20:34:06.670 [12592.17416] <4> keep_alive_and_snap_control: Starting keep alive thread.

 

  • Also check VMs for pending consolidation tasks.  Sometimes the vSphere 'manage snapshots' view doesn't list snapshots, but they do still exist - if you look in the VMFS/NFS datastore folders... and the only way really to see these is either browse the datastore, or change your vSpehere management GUI 'view' to also include the column which shows pending consolidation.

    If you do see pending consolidation, but no 'snapshots' in the GUI, but you do see additional snapshot related VMDK files in the datastore folders... then... do NOT be tempted to delete the snapshot files unless you are absolutely 100% certain that such 'delete' action is approrpriate... BECAUSE...

    ...vSphere/ESXi 'snapshot files' are actually 'pending write logs' - and not at all like discardable VSS delta change logs - i.e. you need to remember that vSphere snaphots contain 'writes' which have not yet been 'consolidated/merged' into the main VMDK files.

    .

    And so, sometimes the pending consolidation stops NetBackup from being able to take its (additional?)  snapshot.

  • Hi,
        This looks like VM snapshot error. Are snapshots getting created properly?
    Kindly check if there are multiple snapshots for this particular VM. If there are many created, kindly consolidate those.

  • I agree - before trying to troubleshoot NBU, you need to check logs in vCentre. Can snapshot be taken in VMware?
  • Also check VMs for pending consolidation tasks.  Sometimes the vSphere 'manage snapshots' view doesn't list snapshots, but they do still exist - if you look in the VMFS/NFS datastore folders... and the only way really to see these is either browse the datastore, or change your vSpehere management GUI 'view' to also include the column which shows pending consolidation.

    If you do see pending consolidation, but no 'snapshots' in the GUI, but you do see additional snapshot related VMDK files in the datastore folders... then... do NOT be tempted to delete the snapshot files unless you are absolutely 100% certain that such 'delete' action is approrpriate... BECAUSE...
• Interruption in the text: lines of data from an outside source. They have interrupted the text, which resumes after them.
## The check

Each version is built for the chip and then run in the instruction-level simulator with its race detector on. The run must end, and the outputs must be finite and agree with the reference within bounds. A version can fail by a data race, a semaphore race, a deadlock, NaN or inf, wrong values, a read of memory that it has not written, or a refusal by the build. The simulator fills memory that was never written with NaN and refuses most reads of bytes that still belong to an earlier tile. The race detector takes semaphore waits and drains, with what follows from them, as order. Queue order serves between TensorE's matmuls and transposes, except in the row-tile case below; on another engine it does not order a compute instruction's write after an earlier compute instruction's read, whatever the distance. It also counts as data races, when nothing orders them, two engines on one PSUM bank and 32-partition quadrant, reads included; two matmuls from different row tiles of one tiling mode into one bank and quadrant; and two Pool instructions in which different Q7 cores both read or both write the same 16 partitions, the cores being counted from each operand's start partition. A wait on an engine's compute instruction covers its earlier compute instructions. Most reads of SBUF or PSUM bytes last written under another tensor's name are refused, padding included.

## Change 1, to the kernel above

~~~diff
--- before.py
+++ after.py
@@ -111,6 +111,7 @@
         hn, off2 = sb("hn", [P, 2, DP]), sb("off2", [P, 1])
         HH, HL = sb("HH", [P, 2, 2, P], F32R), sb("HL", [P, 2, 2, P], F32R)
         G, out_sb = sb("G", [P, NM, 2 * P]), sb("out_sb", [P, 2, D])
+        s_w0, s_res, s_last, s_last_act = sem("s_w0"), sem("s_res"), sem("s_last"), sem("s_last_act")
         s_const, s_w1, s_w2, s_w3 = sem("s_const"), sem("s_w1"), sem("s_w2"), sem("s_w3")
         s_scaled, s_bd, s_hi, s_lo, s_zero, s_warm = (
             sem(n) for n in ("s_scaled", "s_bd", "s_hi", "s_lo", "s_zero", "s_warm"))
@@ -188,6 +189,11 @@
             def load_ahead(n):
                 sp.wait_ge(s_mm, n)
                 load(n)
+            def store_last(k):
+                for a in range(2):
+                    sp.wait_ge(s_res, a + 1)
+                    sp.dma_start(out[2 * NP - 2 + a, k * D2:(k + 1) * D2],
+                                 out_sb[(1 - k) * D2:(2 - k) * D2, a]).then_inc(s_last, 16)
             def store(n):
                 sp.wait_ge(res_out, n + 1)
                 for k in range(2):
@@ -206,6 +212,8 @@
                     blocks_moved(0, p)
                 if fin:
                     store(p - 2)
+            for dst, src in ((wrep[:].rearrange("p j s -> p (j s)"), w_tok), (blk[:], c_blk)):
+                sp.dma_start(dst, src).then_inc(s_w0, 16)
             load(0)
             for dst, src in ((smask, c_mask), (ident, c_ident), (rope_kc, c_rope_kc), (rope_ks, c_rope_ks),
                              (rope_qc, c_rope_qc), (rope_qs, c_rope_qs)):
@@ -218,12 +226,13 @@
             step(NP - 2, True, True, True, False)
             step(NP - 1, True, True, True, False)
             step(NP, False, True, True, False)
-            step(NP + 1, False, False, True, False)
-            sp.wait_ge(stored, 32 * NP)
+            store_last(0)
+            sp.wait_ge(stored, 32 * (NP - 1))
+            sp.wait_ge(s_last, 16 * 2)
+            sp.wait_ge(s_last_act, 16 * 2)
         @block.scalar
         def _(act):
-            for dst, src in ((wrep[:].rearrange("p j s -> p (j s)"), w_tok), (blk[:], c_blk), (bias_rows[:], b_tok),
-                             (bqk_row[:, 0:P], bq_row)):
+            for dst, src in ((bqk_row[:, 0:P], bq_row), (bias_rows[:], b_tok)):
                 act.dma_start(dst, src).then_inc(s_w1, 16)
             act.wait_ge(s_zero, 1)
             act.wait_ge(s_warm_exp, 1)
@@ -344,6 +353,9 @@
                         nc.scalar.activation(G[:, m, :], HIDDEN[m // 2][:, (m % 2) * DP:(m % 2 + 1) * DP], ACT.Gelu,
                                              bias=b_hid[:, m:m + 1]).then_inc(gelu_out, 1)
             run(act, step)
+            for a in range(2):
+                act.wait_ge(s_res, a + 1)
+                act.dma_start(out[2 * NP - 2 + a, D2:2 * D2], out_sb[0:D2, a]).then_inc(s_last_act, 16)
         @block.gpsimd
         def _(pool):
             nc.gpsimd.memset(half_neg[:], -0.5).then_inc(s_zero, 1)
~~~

    ...vSphere/ESXi 'snapshot files' are actually 'pending write logs' - and not at all like discardable VSS delta change logs - i.e. you need to remember that vSphere snaphots contain 'writes' which have not yet been 'consolidated/merged' into the main VMDK files.

    .

    And so, sometimes the pending consolidation stops NetBackup from being able to take its (additional?)  snapshot.

  • I'll just add another comment about what happens if one were to manually delete the 'snapshot' files...

    ...is that, if the snapshot files are manually deleted... then you have just lost/removed/deleted all of the pending writes which were not consolidated into the virtual machine... i.e. what would have been achieved is to revert the virtual machine to its 'snapshot' state.

    This is why reverting a virtual machine to a previous snapshot is so quick... because all VMware does is to delete the pending writes (which have not yet been merged/consolidated)... and so effectively, reverts a virtual machine back to the 'snapshot' position.

    Which also explains why consolidating a virtual machine which has been in a snapshot state for a long time, may take a long time to consolidate, because there may be lots of 'writes' to merge (consolidate) back in to the base virtual machine VMDK files.

    Which also explains why snapshots can appear to grow so quickly, especially if one deletes a large file (which is not actually removed from the base virtual machine) because the write which is the delete rests in the 'snapshot' VMDK file, and any other new updates or deletes or writes and/or new files created are all also resting/waiting/pending in the 'snapshot' VMDK files.

    All of which just goes to show how the term snapshot could be considered as being a bit mis-leading when trying to work out what is actually going on, under the hood.

    .

    And remember:   VSS is different.  VSS can almost be considered as being the opposite of the above.